Markov’s inequality says that for any distribution with nonnegative values, and any positive real number a, at most E(X) / a of the data is greater than a. (Here E(X) is the mean or expected value of the distribution). We need not know anything about the shape of the distribution. All that is required to use Markov’s inequality is to know that we have positive values in the distribution.
The following are solutions to practice problems related to Markov’s inequality. A version of the worksheet with solutions is located here.
Markov’s Inequality Problems
- A class of fourth graders has mean height of five feet. At most, what percent of the class is 5 and a half feet or taller?
- Light bulbs from a particular company are found to last on average four years before burning out. At most what percent of the light bulbs last for more than twelve years?
- Bacteria in a culture live for a mean time of two hours.
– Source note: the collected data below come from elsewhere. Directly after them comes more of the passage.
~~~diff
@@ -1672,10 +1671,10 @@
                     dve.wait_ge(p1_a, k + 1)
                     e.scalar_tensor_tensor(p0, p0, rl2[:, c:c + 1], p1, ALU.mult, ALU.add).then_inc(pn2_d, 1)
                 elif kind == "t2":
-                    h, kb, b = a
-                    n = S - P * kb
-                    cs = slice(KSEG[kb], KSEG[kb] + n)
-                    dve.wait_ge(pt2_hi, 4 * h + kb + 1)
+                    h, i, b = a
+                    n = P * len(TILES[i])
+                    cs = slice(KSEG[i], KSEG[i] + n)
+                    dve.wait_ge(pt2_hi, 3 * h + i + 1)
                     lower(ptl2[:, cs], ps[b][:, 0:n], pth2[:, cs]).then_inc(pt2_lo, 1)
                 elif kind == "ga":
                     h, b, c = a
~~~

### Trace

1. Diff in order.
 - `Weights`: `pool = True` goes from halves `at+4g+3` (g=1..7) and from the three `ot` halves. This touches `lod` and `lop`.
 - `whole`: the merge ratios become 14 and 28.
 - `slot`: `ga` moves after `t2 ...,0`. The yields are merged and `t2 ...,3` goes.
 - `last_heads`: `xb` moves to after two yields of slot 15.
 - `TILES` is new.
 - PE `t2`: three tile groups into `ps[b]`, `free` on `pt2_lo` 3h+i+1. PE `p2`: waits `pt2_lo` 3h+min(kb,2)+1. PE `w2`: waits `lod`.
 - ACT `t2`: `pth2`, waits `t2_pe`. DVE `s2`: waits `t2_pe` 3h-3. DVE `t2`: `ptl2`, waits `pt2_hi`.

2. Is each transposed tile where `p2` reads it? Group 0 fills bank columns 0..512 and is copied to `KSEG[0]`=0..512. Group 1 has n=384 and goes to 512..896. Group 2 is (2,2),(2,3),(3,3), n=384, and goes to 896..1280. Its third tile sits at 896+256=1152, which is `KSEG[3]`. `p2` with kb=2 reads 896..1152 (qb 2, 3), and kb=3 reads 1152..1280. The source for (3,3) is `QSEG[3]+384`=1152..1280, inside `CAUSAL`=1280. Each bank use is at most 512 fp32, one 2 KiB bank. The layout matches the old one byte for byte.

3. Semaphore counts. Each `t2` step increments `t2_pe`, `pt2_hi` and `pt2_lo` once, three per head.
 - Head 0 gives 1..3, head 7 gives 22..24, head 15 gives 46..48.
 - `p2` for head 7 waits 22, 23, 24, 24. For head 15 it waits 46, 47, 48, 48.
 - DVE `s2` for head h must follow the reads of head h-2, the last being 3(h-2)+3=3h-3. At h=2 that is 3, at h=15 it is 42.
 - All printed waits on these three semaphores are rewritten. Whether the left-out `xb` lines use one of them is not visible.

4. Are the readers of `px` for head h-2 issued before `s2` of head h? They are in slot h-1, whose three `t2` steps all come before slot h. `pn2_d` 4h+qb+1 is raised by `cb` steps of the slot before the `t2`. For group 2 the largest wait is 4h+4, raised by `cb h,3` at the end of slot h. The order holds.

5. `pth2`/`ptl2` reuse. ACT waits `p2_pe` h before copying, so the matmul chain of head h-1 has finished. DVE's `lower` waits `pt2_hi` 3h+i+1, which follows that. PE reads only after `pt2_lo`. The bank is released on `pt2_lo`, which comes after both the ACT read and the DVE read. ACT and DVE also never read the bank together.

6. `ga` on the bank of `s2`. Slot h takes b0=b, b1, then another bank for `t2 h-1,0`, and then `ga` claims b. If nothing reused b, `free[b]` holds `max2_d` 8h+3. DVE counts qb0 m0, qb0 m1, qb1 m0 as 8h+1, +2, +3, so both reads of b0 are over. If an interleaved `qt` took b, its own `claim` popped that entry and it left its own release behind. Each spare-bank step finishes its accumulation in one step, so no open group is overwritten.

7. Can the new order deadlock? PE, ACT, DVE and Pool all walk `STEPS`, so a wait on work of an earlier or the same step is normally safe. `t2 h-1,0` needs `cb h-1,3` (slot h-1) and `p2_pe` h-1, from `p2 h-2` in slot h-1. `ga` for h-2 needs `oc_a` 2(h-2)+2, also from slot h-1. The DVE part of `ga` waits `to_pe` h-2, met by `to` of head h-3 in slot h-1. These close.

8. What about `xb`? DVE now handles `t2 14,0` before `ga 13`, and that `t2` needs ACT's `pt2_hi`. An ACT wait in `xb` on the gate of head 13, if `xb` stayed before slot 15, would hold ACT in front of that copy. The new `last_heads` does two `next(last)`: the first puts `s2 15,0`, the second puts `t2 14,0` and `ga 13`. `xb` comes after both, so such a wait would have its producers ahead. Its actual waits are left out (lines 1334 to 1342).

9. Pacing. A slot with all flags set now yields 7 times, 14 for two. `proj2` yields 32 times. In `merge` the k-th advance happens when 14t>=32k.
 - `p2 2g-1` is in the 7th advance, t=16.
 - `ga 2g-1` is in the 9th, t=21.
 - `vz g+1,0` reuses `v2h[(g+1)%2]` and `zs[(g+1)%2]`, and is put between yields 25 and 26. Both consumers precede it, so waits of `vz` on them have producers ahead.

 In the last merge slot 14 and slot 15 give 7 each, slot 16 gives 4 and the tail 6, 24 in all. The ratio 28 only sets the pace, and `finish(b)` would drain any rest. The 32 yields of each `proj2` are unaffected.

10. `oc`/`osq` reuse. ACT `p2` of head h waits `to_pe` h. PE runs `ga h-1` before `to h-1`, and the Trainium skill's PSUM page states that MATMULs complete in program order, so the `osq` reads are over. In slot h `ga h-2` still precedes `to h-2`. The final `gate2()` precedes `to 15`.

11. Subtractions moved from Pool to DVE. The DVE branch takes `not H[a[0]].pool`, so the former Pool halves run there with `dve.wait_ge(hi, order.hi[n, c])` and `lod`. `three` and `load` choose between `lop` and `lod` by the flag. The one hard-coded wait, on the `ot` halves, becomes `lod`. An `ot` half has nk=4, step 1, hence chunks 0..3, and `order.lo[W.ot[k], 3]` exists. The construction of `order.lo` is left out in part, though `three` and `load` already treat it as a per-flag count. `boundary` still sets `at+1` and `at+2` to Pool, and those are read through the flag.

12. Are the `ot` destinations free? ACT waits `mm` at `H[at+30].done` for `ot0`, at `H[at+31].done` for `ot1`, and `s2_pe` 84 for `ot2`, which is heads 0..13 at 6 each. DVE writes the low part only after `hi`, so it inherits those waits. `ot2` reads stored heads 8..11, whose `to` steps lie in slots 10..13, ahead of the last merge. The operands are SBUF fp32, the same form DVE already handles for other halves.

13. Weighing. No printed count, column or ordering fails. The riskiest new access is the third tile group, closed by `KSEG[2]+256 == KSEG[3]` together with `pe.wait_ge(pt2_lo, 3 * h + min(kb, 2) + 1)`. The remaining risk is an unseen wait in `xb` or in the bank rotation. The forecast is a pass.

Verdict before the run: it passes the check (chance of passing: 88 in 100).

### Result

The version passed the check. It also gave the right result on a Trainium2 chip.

At most what fraction of the bacteria live for ten hours or more?
- In a class of 120 the average score on a statistics test was 65%. At most how many students scored at or above 80%?
- In a class of 200 the average score on a biology test was 58%. At most how many students scored at or above 50%?
- Assume that incomes are all nonnegative. If the mean income reported for a country is $40,000, what can we say about the percent of the population with income greater than $1,000,000?
- Given a distribution with nonnegative values and a mean of 18. What is the smallest value of a so that at most 15% of the data of a distribution is greater than or equal to a?